Call to develop Aughrim battle site for tourists
The site of the country’s bloodiest battle between Catholics and Protestants should be developed as an international tourist attraction, according to Community Minister Eamon O Cuiv.
O Cuiv said the Battle of Aughrim, where more than 7,000 people were slaughtered, could also be used to secure an all-island identity.
The clash between Williamite forces and Jacobite troops in Co Galway on July 12, 1691 is still celebrated by the Orange Order as a decisive victory for Protestants that forever changed the course of Irish history.
Mr O Cuiv, the grandson of Irish republican leader Eamon de Valera, said the battlefield should be developed similar to the renovation of the Battle of Boyne site.
“I believe that Aughrim can also be a focus for national reconciliation,” he said.
“Involving unionists in the planning and other work involved would increase contacts and normalise the 32-county sense of identity, and add to the tremendous good done already by the preservation of the Battle of the Boyne site.”
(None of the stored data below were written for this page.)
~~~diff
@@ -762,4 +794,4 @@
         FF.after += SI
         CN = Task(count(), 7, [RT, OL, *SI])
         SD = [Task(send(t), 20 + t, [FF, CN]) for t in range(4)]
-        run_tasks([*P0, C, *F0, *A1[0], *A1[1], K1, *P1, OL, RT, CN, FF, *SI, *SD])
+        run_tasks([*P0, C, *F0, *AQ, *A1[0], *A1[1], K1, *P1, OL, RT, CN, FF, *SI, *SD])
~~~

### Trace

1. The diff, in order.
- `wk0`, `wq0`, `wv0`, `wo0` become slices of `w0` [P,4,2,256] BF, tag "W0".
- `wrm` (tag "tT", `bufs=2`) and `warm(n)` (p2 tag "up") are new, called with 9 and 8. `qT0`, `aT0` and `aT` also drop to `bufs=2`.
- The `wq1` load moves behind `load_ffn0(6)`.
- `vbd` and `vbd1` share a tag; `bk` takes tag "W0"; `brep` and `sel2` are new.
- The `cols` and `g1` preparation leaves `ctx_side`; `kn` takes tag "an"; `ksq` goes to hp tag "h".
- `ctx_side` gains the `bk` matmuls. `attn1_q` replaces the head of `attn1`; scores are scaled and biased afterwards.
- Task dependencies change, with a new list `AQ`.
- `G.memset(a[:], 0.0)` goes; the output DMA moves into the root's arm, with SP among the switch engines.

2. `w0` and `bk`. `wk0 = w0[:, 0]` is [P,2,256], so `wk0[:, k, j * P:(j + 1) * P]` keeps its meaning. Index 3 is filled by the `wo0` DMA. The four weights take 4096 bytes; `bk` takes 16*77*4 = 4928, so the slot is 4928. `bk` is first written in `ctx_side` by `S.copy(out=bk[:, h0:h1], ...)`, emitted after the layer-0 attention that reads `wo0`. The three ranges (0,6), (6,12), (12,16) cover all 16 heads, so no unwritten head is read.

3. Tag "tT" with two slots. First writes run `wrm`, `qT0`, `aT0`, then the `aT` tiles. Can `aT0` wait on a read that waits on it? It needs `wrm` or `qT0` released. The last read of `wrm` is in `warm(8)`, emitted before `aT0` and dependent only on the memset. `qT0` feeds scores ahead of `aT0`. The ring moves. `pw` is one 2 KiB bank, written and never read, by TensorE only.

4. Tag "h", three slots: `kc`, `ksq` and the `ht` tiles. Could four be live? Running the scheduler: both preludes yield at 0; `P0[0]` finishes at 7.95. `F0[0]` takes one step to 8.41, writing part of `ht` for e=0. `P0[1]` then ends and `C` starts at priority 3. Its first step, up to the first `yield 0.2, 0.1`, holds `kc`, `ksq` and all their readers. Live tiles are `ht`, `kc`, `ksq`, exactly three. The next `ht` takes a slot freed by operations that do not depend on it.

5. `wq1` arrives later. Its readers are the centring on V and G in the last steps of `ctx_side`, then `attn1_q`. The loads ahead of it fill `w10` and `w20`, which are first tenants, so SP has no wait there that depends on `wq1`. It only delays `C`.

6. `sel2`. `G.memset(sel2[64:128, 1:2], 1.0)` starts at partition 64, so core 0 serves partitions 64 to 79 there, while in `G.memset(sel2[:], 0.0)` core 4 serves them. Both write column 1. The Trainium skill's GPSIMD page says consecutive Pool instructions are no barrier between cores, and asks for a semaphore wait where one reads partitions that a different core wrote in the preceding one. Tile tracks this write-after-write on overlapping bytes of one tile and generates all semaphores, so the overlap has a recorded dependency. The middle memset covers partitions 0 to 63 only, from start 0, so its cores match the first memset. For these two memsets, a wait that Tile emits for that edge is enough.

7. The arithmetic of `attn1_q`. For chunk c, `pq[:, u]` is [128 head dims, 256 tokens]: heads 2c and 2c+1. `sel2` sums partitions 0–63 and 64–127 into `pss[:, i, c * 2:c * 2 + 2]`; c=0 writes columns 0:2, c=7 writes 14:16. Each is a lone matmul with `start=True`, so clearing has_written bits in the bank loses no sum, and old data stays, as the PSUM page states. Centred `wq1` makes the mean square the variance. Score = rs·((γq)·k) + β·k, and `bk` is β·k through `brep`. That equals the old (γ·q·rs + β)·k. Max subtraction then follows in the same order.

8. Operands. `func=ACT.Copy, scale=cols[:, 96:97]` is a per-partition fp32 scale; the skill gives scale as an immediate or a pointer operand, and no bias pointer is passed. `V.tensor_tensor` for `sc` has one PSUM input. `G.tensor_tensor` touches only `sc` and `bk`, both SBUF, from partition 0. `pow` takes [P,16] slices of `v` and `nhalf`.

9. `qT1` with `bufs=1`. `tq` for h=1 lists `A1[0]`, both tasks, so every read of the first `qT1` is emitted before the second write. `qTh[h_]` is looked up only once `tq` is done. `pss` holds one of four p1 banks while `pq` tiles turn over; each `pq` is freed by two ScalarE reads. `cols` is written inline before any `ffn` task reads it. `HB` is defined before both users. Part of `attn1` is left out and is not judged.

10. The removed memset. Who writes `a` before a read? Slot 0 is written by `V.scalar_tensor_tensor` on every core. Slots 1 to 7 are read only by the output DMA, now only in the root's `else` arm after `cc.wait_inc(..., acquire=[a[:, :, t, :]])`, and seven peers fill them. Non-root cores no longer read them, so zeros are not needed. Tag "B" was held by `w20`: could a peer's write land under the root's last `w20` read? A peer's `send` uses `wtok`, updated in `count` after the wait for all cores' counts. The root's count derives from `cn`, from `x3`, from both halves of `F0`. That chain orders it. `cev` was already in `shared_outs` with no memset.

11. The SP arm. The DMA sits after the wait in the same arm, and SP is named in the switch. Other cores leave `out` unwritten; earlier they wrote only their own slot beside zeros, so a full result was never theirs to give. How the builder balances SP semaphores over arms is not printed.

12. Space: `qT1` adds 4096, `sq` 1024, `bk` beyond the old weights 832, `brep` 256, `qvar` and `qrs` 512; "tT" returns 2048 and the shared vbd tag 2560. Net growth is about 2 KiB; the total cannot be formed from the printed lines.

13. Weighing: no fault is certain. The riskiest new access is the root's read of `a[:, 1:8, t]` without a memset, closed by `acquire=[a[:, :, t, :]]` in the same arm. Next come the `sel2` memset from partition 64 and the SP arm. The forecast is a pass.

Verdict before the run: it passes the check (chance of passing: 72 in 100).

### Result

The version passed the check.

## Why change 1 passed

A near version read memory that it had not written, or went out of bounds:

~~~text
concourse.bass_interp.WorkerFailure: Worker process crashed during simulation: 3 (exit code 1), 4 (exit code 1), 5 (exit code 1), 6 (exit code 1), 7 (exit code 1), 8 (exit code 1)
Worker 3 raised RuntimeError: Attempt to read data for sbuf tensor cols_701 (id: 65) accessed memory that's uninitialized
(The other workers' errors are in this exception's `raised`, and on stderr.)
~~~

Ulster loyalists used to commemorate the Aughrim victory every July 12 but these celebrations were later changed to focus on the Boyne fight in Co Meath because of a change in the calendar.
Historians regard the Co Galway battle as the decisive win for the Williamite forces in Ireland which secured British rule.
“Clearly, Aughrim is of strategic importance in our history, and it seems strange that it does not seem to have achieved the same recognition as other, less significant sites,” said Mr O Cuiv.
“It is a great cemetery. It contains the remains of the Irish who were left on the field for over a year, some of whom sank into the marsh.
“It also contains, at unknown sites, burial pits containing the remains of about 2,000 Williamites. A large number of these could well be the remains of the Ulster troops who were in the thick of the fighting.”
Mr O Cuiv said as well as providing a platform for reconciliation between Catholics and Protestants, the battlefield could become a tourist attraction on a par with Culloden in Scotland.
“Aughrim is comparable to Culloden in respect of national strategic importance and its place in the national psyche, although the death toll at Aughrim was far higher,” he said.
“The tourist potential of Aughrim is substantial and the knock-on benefits to the local economy would be significant.
“Currently visitors to Culloden number well over 300,000 per annum and it makes a very important contribution to the local economy.
“Interest in military history is growing in Europe and further afield, and I believe that we have something very special here that could be an international attraction.”
Last year, then-taoiseach Bertie Ahern and the North’s former first minister Ian Paisley officially opened a taxpayer-funded €15m centre at the Battle of the Boyne site.